Task brief: Only the count is needed. Count the lines below with the word "taken" in them.

──────── Materials provided ────────

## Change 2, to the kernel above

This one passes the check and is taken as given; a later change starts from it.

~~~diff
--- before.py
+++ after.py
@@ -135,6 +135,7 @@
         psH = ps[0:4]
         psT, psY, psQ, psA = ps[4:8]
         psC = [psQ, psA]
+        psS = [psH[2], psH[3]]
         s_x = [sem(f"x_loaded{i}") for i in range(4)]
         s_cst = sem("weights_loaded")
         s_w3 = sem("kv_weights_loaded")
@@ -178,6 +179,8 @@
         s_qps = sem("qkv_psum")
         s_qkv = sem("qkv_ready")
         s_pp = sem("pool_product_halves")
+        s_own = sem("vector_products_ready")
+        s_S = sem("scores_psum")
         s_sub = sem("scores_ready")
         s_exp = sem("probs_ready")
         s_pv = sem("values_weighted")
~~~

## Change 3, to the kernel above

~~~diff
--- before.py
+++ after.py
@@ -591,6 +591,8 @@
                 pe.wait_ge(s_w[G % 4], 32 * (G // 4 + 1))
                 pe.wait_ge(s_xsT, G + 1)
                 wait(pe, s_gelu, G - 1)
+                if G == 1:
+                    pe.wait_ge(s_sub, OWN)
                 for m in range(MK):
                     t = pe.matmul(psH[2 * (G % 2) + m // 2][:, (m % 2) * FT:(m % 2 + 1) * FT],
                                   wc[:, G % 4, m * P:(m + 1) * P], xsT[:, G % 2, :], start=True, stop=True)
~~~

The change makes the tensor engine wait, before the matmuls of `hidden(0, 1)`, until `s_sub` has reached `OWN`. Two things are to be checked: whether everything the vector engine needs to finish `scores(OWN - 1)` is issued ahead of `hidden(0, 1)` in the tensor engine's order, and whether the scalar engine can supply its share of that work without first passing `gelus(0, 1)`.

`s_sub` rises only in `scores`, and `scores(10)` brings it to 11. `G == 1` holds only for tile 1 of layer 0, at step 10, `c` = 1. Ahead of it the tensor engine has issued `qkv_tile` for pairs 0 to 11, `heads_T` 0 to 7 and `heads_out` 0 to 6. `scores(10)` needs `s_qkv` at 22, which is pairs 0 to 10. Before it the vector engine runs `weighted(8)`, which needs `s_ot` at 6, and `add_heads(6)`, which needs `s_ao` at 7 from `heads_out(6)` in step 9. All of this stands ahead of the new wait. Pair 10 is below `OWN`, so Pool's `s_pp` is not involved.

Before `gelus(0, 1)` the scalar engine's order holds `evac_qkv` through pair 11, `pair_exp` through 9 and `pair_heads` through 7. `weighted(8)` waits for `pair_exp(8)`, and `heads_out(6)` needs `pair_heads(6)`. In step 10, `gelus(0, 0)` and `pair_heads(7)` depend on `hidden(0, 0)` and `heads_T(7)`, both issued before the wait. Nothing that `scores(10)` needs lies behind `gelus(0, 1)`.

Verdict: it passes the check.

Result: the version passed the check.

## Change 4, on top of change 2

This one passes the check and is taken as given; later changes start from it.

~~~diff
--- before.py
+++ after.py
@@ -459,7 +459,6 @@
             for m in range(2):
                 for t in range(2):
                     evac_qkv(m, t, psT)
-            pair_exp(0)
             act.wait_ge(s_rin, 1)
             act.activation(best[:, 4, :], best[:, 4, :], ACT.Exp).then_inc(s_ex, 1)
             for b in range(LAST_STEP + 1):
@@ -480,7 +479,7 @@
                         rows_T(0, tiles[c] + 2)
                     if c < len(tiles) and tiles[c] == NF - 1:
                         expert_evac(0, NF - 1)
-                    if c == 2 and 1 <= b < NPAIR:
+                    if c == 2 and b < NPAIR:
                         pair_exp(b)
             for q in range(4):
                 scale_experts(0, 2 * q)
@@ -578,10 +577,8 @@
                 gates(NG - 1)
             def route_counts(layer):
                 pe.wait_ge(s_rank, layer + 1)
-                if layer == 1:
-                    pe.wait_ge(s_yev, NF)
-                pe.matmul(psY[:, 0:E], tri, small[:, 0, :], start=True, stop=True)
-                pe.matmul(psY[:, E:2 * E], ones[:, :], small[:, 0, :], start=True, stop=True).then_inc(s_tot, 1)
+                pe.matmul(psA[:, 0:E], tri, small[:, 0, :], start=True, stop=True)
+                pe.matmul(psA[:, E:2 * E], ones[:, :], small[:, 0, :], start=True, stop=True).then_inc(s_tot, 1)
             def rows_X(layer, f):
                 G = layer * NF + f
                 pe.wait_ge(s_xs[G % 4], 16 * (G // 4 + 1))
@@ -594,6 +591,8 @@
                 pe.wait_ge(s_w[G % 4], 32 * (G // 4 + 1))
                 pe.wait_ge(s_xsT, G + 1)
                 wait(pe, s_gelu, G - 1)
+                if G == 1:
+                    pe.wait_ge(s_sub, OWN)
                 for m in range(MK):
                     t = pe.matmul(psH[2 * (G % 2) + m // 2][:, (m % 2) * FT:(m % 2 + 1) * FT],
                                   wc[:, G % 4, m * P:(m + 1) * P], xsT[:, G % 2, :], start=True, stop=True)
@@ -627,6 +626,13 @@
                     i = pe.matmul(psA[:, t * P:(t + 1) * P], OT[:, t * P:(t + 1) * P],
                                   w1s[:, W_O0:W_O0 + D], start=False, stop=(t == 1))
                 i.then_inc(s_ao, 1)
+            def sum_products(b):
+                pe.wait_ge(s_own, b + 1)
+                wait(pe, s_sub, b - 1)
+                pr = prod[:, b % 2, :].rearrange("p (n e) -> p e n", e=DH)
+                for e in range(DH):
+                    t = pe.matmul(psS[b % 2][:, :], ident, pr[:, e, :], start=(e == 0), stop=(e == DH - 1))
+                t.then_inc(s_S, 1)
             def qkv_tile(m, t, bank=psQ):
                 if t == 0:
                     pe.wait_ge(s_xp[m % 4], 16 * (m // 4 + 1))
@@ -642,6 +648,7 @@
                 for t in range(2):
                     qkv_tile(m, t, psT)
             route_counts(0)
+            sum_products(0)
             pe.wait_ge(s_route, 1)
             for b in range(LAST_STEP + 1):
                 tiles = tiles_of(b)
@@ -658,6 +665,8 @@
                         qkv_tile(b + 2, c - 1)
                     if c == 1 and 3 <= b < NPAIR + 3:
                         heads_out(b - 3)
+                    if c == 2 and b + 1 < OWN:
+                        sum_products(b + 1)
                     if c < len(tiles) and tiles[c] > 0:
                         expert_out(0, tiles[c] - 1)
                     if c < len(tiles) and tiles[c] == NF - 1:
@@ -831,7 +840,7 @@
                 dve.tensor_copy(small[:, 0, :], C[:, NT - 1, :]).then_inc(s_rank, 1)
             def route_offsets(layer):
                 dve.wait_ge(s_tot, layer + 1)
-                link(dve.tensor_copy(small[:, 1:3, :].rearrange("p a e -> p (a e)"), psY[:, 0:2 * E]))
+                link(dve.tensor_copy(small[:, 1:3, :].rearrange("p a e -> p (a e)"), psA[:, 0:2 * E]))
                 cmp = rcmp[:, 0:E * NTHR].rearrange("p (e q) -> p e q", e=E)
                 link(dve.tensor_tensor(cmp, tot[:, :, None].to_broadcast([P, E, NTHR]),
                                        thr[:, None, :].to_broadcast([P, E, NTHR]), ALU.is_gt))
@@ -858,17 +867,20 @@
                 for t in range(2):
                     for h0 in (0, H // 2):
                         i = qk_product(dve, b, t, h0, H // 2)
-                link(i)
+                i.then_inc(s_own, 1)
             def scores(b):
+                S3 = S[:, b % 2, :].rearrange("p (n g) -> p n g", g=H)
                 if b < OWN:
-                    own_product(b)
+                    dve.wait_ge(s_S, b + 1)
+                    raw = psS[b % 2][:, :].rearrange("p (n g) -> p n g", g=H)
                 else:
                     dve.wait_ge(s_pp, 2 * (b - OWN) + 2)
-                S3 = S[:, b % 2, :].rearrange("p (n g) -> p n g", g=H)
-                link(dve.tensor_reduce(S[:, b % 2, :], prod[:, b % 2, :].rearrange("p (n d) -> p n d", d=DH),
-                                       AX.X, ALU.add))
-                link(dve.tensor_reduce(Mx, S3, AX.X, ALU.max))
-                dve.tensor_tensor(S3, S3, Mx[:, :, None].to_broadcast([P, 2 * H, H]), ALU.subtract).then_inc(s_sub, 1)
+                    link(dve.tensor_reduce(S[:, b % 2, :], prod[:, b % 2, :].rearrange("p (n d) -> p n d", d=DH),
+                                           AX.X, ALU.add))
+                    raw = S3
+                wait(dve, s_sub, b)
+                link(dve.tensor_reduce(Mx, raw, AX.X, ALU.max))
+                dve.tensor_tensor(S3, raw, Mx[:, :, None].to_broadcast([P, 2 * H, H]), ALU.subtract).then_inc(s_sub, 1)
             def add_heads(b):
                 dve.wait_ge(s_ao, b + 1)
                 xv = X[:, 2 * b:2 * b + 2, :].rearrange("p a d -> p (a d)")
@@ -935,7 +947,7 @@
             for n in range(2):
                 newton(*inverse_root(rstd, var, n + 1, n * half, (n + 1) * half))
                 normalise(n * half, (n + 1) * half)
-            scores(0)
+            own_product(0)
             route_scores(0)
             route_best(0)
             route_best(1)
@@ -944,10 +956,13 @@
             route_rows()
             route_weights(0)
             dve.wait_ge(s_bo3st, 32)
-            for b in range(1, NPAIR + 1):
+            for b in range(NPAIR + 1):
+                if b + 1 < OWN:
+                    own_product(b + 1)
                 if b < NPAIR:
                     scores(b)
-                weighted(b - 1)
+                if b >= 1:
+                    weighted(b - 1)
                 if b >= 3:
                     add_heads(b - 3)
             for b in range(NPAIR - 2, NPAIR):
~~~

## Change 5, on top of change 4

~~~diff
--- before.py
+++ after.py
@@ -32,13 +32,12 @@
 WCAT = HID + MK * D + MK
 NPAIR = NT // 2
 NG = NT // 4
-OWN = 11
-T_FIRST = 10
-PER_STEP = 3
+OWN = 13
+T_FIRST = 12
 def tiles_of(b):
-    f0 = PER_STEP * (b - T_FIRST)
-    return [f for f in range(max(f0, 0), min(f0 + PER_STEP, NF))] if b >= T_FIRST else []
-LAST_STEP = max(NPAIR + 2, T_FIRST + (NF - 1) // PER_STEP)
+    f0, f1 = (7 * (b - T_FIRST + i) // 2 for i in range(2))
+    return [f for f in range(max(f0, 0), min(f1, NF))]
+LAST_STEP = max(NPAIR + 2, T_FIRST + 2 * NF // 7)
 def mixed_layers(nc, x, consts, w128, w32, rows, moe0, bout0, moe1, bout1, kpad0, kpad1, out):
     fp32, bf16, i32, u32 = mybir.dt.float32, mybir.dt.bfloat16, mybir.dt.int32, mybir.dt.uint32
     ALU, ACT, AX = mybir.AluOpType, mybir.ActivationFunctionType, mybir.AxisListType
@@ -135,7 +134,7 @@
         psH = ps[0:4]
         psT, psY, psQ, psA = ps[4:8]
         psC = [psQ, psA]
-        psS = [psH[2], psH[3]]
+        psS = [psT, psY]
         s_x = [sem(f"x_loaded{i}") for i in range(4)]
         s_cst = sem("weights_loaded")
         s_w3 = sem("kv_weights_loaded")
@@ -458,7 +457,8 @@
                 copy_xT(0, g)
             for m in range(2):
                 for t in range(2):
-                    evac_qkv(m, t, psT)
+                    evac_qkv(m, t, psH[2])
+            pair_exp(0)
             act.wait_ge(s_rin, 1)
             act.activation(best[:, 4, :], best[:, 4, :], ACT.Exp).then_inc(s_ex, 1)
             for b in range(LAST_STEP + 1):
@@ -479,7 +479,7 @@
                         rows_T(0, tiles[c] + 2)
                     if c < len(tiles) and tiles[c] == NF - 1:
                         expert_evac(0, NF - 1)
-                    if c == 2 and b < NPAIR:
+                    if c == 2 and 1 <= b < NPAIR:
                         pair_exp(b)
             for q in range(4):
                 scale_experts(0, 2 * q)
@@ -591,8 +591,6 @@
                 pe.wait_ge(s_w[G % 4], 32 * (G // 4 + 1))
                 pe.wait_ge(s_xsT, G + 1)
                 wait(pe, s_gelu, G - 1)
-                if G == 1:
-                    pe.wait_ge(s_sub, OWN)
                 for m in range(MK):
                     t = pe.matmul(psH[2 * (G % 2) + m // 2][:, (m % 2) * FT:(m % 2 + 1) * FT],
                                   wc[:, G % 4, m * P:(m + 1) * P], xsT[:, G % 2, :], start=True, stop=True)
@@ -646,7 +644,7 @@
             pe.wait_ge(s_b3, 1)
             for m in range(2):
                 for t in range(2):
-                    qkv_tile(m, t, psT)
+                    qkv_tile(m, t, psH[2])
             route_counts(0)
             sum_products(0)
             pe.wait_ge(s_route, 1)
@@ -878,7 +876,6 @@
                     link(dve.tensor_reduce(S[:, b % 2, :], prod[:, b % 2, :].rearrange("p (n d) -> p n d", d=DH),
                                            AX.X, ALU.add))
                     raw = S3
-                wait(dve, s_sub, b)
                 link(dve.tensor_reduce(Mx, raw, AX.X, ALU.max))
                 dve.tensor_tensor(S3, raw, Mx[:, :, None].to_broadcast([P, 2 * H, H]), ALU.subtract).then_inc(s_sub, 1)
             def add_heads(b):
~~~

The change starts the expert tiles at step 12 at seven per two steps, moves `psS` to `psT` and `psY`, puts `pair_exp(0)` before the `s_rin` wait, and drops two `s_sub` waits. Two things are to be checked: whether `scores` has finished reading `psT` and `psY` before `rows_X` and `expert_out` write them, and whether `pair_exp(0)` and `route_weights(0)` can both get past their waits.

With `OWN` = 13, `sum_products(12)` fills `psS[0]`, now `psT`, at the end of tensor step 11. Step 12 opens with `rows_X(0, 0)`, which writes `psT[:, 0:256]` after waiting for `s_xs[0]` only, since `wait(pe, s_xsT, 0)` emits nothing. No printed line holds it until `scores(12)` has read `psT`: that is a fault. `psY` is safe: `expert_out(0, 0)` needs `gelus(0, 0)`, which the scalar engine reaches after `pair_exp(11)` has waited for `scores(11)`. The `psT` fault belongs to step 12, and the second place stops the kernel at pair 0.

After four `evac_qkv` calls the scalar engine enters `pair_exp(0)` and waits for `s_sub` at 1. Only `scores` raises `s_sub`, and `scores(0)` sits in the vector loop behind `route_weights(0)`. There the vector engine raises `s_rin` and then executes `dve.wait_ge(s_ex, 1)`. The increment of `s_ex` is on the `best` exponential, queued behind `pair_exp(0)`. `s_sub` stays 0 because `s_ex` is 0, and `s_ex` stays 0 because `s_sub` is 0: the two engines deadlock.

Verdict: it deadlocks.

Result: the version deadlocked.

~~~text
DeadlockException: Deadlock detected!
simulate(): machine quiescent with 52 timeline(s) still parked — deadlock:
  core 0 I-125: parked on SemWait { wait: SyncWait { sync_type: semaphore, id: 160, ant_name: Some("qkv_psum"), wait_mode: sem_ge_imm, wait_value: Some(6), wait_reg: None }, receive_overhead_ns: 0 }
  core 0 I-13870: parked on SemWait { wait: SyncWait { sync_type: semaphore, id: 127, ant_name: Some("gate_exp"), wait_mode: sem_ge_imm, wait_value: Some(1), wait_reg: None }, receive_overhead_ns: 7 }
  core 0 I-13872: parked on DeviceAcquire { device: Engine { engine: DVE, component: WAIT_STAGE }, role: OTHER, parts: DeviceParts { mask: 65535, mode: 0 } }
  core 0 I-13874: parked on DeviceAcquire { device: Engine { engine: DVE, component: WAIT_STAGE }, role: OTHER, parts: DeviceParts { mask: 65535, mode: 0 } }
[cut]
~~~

────────

Solution: 2